═══ Source data
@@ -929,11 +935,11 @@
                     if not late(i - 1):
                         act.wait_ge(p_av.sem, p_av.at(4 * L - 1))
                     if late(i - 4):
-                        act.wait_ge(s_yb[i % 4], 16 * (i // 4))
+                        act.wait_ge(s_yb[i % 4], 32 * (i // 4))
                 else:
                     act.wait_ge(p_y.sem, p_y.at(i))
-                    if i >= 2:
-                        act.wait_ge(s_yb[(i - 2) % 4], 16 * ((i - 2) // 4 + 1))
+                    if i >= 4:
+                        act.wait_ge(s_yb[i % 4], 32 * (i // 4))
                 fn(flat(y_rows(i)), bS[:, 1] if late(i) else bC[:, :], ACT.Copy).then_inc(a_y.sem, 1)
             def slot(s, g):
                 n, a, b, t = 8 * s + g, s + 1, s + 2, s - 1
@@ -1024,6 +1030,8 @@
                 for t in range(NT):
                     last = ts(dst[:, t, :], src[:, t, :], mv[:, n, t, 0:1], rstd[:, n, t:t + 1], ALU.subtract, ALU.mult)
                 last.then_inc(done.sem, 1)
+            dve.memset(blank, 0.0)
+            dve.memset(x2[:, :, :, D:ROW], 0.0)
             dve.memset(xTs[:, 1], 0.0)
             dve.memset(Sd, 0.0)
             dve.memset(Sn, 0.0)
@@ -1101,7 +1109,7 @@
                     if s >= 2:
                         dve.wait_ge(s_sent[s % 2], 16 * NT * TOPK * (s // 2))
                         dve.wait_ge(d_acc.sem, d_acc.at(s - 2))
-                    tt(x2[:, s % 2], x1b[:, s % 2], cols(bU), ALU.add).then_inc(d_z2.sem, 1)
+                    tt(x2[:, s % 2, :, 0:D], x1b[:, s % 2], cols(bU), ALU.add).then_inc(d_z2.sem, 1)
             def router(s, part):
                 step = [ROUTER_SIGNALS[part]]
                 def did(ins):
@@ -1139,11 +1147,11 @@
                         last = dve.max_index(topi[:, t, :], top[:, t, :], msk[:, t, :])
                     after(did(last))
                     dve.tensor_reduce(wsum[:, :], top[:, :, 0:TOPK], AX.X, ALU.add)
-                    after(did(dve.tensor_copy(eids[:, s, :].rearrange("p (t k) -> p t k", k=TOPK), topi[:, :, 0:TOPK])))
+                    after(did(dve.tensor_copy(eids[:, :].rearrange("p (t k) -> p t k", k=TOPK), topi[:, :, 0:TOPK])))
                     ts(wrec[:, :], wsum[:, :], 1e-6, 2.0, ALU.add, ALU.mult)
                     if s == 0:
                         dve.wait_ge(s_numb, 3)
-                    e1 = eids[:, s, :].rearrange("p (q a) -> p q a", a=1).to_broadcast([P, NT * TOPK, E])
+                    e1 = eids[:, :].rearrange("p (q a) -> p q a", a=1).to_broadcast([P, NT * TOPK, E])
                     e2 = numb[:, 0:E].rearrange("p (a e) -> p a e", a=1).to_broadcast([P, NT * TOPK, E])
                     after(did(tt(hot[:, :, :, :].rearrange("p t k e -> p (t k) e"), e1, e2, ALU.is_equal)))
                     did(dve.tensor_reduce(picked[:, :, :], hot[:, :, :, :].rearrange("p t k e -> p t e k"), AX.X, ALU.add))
══════
* Problem to solve: Write out the material above exactly and in full.

* Written solution:
@@ -929,11 +935,11 @@
                     if not late(i - 1):
                         act.wait_ge(p_av.sem, p_av.at(4 * L - 1))
                     if late(i - 4):
-                        act.wait_ge(s_yb[i % 4], 16 * (i // 4))
+                        act.wait_ge(s_yb[i % 4], 32 * (i // 4))
                 else:
                     act.wait_ge(p_y.sem, p_y.at(i))
-                    if i >= 2:
-                        act.wait_ge(s_yb[(i - 2) % 4], 16 * ((i - 2) // 4 + 1))
+                    if i >= 4:
+                        act.wait_ge(s_yb[i % 4], 32 * (i // 4))
                 fn(flat(y_rows(i)), bS[:, 1] if late(i) else bC[:, :], ACT.Copy).then_inc(a_y.sem, 1)
             def slot(s, g):
                 n, a, b, t = 8 * s + g, s + 1, s + 2, s - 1
@@ -1024,6 +1030,8 @@
                 for t in range(NT):
                     last = ts(dst[:, t, :], src[:, t, :], mv[:, n, t, 0:1], rstd[:, n, t:t + 1], ALU.subtract, ALU.mult)
                 last.then_inc(done.sem, 1)
+            dve.memset(blank, 0.0)
+            dve.memset(x2[:, :, :, D:ROW], 0.0)
             dve.memset(xTs[:, 1], 0.0)
             dve.memset(Sd, 0.0)
             dve.memset(Sn, 0.0)
@@ -1101,7 +1109,7 @@
                     if s >= 2:
                         dve.wait_ge(s_sent[s % 2], 16 * NT * TOPK * (s // 2))
                         dve.wait_ge(d_acc.sem, d_acc.at(s - 2))
-                    tt(x2[:, s % 2], x1b[:, s % 2], cols(bU), ALU.add).then_inc(d_z2.sem, 1)
+                    tt(x2[:, s % 2, :, 0:D], x1b[:, s % 2], cols(bU), ALU.add).then_inc(d_z2.sem, 1)
             def router(s, part):
                 step = [ROUTER_SIGNALS[part]]
                 def did(ins):
@@ -1139,11 +1147,11 @@
                         last = dve.max_index(topi[:, t, :], top[:, t, :], msk[:, t, :])
                     after(did(last))
                     dve.tensor_reduce(wsum[:, :], top[:, :, 0:TOPK], AX.X, ALU.add)
-                    after(did(dve.tensor_copy(eids[:, s, :].rearrange("p (t k) -> p t k", k=TOPK), topi[:, :, 0:TOPK])))
+                    after(did(dve.tensor_copy(eids[:, :].rearrange("p (t k) -> p t k", k=TOPK), topi[:, :, 0:TOPK])))
                     ts(wrec[:, :], wsum[:, :], 1e-6, 2.0, ALU.add, ALU.mult)
                     if s == 0:
                         dve.wait_ge(s_numb, 3)
-                    e1 = eids[:, s, :].rearrange("p (q a) -> p q a", a=1).to_broadcast([P, NT * TOPK, E])
+                    e1 = eids[:, :].rearrange("p (q a) -> p q a", a=1).to_broadcast([P, NT * TOPK, E])
                     e2 = numb[:, 0:E].rearrange("p (a e) -> p a e", a=1).to_broadcast([P, NT * TOPK, E])
                     after(did(tt(hot[:, :, :, :].rearrange("p t k e -> p (t k) e"), e1, e2, ALU.is_equal)))
                     did(dve.tensor_reduce(picked[:, :, :], hot[:, :, :, :].rearrange("p t k e -> p t e k"), AX.X, ALU.add))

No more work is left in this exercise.